Author pushes boundaries in Singapore
In June, a record crowd turned out for a gay rights rally in the city-state, an event opposed by some religious groups that want to maintain a legal ban on same-sex relationships.
Then a debate on censorship erupted after the national library removed three children’s books, including one about two male penguins hatching an egg, following complaints they were not “pro-family.” It has since reinstated two of the books, but placed them in the adult section.
Chen, an award-winning theater director, uses her at times hilarious autobiography to take readers through the highs and lows of a life dedicated to shaking up her conservative homeland.
She made it her personal mission to challenge the status quo after the suicide of her ex-girlfriend while she was a post-graduate student in the United States.
Doing this can be difficult in Singapore, where the authorities vet play scripts prior to performance, meaning Chen sometimes changed scenes to ensure they could be performed.
Her plays have still tried to tackle challenging issues, whether they be about an infamous Singaporean porn star or the perceived hypocrisy of upper and middle-class society in newly independent 1960s Singapore.
Chen spoke to Reuters about her book and about debates raging in Singapore.
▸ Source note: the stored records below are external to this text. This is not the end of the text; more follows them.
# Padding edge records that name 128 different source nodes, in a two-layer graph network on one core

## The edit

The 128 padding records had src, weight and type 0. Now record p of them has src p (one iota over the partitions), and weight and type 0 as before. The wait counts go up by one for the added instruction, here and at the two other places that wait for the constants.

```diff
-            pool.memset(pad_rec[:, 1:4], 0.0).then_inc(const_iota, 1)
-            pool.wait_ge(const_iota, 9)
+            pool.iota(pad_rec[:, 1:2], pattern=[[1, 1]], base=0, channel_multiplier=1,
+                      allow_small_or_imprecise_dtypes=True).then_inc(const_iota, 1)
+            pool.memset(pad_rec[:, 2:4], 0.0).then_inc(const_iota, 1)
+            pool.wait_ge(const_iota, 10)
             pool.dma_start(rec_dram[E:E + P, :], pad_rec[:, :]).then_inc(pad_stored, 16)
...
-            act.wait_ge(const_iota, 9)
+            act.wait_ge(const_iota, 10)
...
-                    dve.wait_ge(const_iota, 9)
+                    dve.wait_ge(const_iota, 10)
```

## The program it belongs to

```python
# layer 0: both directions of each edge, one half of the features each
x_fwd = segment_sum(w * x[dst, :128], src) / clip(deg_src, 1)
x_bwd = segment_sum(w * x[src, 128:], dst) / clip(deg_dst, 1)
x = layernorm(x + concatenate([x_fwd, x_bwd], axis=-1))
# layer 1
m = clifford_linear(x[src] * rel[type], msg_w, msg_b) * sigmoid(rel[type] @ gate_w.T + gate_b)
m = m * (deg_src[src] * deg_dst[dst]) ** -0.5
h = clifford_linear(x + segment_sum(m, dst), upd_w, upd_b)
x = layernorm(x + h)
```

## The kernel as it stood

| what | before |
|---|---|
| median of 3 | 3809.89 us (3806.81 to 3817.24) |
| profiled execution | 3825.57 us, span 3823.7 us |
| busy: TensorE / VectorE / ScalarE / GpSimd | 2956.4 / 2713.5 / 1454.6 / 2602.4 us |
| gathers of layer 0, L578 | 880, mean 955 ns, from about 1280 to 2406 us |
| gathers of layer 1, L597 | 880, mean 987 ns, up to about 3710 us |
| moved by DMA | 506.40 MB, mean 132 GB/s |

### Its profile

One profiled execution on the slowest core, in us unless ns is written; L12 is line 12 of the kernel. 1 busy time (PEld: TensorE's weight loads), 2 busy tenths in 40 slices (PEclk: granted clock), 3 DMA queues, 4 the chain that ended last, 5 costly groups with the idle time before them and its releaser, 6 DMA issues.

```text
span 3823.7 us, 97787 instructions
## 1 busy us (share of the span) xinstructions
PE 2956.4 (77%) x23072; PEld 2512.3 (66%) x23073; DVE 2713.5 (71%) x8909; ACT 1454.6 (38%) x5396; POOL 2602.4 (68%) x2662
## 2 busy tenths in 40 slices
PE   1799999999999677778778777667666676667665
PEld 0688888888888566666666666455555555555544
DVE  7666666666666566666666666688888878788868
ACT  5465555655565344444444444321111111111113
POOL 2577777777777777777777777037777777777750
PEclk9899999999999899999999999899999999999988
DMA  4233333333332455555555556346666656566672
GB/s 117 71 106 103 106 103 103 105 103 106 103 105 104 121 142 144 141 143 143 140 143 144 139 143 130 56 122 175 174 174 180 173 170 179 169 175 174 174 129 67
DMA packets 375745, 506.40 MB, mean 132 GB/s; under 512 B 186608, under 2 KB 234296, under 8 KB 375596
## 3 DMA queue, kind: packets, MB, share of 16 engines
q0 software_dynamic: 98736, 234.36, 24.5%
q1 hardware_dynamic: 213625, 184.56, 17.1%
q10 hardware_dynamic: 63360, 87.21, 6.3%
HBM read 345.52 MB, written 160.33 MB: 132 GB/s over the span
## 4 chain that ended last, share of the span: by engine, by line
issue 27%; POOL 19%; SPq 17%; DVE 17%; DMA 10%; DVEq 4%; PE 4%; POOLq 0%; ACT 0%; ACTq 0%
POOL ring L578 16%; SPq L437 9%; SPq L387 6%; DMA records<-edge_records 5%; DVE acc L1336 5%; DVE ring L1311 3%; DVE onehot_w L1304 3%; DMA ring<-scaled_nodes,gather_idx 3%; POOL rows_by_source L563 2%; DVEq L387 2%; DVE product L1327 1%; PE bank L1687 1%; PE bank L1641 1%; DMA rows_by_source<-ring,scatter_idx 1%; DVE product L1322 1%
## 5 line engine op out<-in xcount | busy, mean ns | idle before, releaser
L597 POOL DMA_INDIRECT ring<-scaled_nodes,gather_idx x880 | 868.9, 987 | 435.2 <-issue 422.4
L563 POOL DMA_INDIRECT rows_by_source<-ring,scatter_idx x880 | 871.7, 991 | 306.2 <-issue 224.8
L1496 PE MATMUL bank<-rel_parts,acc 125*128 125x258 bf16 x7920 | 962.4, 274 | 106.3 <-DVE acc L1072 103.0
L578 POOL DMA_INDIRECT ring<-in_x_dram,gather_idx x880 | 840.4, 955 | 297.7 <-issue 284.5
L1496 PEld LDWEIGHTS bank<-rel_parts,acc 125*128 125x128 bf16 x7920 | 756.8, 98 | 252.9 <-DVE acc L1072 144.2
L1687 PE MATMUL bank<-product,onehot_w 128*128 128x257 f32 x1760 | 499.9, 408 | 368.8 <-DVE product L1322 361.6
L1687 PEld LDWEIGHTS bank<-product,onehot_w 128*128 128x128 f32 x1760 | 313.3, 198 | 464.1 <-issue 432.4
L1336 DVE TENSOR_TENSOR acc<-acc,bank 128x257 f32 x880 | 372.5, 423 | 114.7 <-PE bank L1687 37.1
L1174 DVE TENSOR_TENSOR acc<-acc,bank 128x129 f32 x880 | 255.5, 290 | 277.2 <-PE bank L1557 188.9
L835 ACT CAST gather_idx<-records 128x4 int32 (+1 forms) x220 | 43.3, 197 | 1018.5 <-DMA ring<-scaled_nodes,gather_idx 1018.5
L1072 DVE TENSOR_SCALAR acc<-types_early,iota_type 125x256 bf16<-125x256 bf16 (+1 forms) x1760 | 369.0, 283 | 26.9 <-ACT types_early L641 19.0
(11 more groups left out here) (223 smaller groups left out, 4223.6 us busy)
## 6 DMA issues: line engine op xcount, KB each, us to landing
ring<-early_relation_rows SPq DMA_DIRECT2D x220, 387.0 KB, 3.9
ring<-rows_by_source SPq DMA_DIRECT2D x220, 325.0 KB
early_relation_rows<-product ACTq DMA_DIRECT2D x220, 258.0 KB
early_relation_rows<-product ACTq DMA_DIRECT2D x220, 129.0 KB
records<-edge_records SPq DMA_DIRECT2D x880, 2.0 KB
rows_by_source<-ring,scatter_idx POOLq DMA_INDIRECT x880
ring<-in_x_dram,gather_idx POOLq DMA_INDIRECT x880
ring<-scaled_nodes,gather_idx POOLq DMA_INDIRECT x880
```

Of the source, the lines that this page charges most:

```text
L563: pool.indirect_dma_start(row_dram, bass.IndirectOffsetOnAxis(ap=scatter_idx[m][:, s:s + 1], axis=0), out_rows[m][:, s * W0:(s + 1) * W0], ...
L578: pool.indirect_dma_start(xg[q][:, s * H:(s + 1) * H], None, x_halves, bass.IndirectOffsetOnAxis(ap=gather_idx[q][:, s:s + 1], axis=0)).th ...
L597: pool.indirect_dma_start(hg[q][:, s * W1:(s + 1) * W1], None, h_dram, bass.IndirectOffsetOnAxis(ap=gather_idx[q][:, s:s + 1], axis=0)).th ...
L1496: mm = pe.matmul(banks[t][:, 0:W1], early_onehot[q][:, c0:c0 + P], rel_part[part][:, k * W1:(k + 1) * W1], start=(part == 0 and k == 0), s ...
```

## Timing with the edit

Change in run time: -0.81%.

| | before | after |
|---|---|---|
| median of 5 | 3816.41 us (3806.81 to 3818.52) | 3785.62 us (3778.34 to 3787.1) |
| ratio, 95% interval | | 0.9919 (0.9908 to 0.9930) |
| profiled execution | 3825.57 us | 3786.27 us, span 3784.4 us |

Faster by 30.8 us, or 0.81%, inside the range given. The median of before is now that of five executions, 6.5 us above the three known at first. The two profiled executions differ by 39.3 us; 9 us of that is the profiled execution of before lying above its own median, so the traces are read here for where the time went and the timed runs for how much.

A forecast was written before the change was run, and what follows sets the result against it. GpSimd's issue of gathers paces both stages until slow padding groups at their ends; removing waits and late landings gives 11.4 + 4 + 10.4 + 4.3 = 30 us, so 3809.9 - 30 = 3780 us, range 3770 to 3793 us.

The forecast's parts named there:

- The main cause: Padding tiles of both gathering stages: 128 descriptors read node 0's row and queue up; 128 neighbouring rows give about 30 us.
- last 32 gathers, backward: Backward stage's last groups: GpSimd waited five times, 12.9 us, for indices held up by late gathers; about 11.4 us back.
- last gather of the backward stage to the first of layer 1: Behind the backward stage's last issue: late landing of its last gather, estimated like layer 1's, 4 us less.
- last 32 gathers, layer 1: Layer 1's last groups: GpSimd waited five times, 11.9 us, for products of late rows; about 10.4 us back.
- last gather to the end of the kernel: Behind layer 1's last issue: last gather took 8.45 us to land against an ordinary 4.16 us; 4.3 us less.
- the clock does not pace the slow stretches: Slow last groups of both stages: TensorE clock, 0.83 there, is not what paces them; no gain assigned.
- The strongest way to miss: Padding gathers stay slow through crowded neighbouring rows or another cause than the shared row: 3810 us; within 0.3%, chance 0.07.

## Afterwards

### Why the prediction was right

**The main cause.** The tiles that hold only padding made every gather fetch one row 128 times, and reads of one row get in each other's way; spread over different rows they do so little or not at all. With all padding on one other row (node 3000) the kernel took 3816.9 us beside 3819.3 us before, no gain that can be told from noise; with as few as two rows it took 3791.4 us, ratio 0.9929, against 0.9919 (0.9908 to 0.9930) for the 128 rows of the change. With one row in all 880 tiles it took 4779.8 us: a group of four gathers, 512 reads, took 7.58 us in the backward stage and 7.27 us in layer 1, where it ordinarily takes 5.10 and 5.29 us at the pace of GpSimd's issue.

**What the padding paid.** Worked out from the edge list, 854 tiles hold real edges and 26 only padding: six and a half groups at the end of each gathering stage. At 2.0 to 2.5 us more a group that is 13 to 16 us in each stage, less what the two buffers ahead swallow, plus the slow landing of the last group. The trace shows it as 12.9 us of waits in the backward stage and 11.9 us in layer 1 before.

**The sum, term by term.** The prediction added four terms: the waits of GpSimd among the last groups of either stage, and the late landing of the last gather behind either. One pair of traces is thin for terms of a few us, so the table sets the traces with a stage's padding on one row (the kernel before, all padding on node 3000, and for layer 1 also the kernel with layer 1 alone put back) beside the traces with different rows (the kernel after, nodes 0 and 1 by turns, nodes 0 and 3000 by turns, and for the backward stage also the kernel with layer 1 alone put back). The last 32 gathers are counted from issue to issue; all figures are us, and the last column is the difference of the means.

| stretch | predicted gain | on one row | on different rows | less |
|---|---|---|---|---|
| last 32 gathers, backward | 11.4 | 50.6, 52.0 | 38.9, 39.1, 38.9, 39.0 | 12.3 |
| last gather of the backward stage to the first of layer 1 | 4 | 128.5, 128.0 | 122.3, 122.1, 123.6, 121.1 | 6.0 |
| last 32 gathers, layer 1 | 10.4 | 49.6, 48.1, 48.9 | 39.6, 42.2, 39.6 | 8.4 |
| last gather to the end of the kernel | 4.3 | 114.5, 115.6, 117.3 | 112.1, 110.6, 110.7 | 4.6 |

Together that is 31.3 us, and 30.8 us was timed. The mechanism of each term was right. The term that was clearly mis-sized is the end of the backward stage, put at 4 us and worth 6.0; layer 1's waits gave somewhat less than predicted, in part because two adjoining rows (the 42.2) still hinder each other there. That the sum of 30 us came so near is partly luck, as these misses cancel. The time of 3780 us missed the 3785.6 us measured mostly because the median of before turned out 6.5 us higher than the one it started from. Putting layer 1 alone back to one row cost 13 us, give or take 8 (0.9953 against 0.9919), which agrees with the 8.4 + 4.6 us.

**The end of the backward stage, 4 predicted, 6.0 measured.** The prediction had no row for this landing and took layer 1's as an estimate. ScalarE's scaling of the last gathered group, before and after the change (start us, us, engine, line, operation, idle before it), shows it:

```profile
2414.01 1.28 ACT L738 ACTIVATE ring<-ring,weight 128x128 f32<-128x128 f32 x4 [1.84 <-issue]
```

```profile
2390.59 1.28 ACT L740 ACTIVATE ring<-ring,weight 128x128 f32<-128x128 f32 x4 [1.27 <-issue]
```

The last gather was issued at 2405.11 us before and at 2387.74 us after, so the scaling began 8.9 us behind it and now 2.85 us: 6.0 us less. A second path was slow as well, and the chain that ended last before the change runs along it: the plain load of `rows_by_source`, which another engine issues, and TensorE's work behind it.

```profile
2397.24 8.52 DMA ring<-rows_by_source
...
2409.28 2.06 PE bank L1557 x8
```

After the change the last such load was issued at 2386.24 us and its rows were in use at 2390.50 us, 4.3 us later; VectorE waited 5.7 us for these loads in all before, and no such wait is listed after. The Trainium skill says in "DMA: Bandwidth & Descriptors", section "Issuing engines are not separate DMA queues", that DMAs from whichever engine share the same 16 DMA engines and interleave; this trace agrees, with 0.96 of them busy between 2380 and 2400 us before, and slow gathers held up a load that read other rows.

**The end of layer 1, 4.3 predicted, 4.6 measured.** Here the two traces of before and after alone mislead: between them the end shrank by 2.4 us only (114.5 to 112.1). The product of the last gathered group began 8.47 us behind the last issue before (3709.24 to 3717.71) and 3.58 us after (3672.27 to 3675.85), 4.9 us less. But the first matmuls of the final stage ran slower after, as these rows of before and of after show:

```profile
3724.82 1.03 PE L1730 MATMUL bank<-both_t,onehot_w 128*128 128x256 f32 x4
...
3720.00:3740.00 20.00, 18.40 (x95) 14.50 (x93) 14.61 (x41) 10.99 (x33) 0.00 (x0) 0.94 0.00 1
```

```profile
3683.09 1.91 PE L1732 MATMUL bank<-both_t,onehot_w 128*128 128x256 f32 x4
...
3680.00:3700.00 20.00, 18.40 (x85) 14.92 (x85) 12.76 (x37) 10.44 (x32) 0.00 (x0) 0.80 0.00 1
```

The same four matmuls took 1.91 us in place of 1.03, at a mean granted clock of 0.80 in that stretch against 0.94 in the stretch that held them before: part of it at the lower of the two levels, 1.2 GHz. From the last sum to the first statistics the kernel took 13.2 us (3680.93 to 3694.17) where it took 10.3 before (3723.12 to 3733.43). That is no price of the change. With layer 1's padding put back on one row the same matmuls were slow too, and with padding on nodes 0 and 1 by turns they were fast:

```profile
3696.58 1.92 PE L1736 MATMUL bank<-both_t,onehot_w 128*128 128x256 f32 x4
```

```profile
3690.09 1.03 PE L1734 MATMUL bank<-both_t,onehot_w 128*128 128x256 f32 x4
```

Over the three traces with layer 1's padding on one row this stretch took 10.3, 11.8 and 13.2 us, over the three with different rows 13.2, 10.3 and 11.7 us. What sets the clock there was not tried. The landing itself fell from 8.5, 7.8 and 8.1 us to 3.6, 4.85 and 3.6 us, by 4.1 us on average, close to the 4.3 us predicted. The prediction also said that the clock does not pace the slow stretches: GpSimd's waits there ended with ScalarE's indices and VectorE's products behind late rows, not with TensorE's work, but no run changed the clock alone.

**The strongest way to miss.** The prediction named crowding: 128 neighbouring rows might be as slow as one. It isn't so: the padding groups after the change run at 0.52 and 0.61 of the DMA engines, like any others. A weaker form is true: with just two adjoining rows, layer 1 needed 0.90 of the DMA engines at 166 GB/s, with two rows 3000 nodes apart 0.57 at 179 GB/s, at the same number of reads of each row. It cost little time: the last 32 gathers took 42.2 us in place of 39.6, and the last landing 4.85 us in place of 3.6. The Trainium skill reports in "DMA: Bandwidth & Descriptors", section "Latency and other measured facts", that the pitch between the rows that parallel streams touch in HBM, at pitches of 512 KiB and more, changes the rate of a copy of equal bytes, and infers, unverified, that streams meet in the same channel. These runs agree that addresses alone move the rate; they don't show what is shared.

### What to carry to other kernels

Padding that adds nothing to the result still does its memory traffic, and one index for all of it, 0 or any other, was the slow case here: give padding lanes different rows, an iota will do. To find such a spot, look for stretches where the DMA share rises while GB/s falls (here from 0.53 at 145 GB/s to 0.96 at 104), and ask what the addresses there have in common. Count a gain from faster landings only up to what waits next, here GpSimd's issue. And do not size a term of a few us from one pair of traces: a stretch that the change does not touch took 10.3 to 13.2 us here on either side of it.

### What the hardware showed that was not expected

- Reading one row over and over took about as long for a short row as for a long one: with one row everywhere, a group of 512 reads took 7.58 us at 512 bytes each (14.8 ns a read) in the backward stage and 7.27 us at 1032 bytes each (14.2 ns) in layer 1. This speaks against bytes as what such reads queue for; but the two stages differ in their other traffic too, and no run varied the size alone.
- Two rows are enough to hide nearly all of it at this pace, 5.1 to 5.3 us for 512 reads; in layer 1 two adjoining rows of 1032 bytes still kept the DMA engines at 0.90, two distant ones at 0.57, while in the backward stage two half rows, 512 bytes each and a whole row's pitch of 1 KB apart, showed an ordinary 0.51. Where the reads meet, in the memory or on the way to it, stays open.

Q. At 38, you are considered young to be writing an autobiography. What made you write this book?
A. I wanted to write this book for my 24-year-old self who was very broken and had no one to talk to about my depression. All the self-help books out there at that time were providing an American perspective and it was a taboo in Asia to be outpouring grief.
There is an undercurrent of repression because of people’s fears of being judged. Grief is seen as a sign of weakness so they deal with it with immense discipline and stoicism. Although it is uniquely Asian, I felt it is my duty to get my story out there and, in the process, dispel the myth of depression because if it remains stigmatized, people will not talk about their guilt, pain and shame.
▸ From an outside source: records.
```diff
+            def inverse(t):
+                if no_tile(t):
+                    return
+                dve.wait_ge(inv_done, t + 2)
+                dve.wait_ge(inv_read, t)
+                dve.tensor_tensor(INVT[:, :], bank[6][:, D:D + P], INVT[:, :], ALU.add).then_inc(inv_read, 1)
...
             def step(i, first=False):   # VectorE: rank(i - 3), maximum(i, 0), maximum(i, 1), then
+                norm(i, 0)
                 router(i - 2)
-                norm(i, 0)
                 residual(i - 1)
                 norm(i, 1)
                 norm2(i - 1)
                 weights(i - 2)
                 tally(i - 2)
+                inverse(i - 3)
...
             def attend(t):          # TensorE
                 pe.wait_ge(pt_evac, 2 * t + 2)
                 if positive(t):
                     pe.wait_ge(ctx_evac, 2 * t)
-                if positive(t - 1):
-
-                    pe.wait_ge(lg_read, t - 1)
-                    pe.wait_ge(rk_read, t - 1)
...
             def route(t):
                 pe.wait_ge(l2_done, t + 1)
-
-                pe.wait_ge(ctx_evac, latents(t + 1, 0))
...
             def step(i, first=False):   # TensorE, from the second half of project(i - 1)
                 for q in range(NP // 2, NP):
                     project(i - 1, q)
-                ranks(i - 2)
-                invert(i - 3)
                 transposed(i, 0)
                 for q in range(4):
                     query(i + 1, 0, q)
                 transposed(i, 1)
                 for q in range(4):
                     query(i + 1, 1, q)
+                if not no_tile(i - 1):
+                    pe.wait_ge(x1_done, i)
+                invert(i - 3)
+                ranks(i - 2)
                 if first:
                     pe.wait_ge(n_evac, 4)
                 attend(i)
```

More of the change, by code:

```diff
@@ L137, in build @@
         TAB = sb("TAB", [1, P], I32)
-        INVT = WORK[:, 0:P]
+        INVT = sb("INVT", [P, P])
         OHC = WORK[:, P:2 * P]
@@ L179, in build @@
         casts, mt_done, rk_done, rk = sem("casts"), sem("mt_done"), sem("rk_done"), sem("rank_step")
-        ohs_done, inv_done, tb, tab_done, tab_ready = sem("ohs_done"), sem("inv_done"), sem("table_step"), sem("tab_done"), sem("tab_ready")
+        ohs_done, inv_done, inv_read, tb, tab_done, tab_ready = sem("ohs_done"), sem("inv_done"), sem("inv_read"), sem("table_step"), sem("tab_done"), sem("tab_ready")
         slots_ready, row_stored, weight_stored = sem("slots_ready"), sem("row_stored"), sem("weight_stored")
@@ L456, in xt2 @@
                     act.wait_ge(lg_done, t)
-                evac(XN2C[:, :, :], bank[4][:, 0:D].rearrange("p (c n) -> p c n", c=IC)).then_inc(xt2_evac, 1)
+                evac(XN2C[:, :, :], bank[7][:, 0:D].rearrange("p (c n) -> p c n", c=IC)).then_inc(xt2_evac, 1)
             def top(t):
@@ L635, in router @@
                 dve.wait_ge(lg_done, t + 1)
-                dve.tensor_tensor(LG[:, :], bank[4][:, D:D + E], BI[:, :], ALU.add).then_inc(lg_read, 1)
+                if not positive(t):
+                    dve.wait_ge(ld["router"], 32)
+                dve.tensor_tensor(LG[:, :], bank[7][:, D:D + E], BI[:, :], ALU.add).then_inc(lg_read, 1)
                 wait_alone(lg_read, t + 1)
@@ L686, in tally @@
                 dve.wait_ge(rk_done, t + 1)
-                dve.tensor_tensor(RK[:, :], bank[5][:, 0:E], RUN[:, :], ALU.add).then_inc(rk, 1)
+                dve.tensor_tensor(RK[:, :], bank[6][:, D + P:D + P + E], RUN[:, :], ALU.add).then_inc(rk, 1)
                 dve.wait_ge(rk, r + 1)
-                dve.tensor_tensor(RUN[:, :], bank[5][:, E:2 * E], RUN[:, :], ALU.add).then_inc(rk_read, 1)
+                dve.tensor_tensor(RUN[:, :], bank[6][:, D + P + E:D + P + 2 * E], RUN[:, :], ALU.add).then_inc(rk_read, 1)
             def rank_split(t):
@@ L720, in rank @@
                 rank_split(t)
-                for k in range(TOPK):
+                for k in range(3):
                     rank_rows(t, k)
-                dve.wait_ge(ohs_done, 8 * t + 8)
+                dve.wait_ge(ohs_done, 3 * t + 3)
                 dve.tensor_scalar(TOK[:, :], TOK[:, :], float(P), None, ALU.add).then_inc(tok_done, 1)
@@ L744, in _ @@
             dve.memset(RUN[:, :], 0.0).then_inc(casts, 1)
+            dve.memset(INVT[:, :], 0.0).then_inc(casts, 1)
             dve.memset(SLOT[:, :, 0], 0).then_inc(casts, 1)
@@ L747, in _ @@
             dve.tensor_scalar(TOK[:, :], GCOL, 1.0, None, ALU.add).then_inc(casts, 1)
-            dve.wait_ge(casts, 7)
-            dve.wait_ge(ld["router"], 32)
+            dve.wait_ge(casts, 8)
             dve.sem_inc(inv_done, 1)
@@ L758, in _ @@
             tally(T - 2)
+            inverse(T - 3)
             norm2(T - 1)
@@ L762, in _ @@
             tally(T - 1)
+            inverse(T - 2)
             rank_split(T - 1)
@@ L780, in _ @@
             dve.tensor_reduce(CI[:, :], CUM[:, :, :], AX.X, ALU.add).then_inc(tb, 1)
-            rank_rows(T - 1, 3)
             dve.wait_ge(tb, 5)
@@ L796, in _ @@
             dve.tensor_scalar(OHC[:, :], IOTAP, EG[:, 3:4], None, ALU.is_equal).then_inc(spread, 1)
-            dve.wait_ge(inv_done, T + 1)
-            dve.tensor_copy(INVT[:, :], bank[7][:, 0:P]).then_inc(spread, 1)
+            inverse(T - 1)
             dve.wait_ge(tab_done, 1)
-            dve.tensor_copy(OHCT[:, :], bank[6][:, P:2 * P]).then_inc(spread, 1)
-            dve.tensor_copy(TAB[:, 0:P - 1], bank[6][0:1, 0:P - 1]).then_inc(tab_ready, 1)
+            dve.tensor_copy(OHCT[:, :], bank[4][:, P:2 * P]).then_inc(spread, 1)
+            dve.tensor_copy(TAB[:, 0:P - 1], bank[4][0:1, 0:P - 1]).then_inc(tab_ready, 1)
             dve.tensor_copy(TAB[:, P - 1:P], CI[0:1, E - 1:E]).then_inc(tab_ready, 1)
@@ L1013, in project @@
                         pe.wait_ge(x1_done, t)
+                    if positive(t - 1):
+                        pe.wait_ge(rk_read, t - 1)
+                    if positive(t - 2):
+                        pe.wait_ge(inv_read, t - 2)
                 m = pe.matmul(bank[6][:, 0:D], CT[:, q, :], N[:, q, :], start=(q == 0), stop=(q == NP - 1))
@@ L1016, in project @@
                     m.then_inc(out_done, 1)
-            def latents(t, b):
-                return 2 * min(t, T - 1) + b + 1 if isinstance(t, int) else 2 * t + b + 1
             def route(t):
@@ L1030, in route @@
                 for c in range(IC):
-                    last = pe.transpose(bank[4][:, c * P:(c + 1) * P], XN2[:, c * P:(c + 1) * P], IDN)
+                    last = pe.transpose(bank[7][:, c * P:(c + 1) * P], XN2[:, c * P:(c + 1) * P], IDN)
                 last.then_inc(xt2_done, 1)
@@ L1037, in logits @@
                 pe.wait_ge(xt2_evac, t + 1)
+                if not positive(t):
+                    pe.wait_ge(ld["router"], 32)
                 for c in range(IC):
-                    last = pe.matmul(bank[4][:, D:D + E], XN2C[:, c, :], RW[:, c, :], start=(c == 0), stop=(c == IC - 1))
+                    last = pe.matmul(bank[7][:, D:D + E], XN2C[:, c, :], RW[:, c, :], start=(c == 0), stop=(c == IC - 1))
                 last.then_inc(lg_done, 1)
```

I guess the straw that broke the camel’s back was when another close friend committed suicide last year. The book became timely following the reunion with co-author, Pearlin Siow, after two decades.
You have been very candid about your sexuality and active engagement with civic politics in Singapore. How do you think the government’s attitude toward censorship has changed?
When Prime Minister Lee Hsien Loong first took office, I felt we were truly opening up. For once, we did feel an air of change, but the proliferation of social media and the loss of some [electoral] constituencies scared them [the government].
The fear of losing made them clamp down on certain things to appease voters. It is almost like a defensive mechanism where it kicks in and becomes more protective which ironically leads to people wanting to revolt even more.
What do you think of Singapore maintaining the section of law that criminalizes sex between men?
I think it is arcane. If Singapore were to liberalize homosexuality laws, it would send a signal that we are opening up. The removal of the arcane law will send a signal that we are ready to listen and ready to accept and be open. That, to me, is important because it applies to racial tolerance as well. It is not just homosexuality.
Can Singapore maintain censorship rules and become an Asian hub of arts and culture?
Singapore is living a dual identity with censorship. On one hand, Singapore wants to promote herself as a liberal, cosmopolitan, accepting city but with that comes dissent and a proliferation of voices which I think we are not ready for yet. As a result, we put in more barriers and barricades.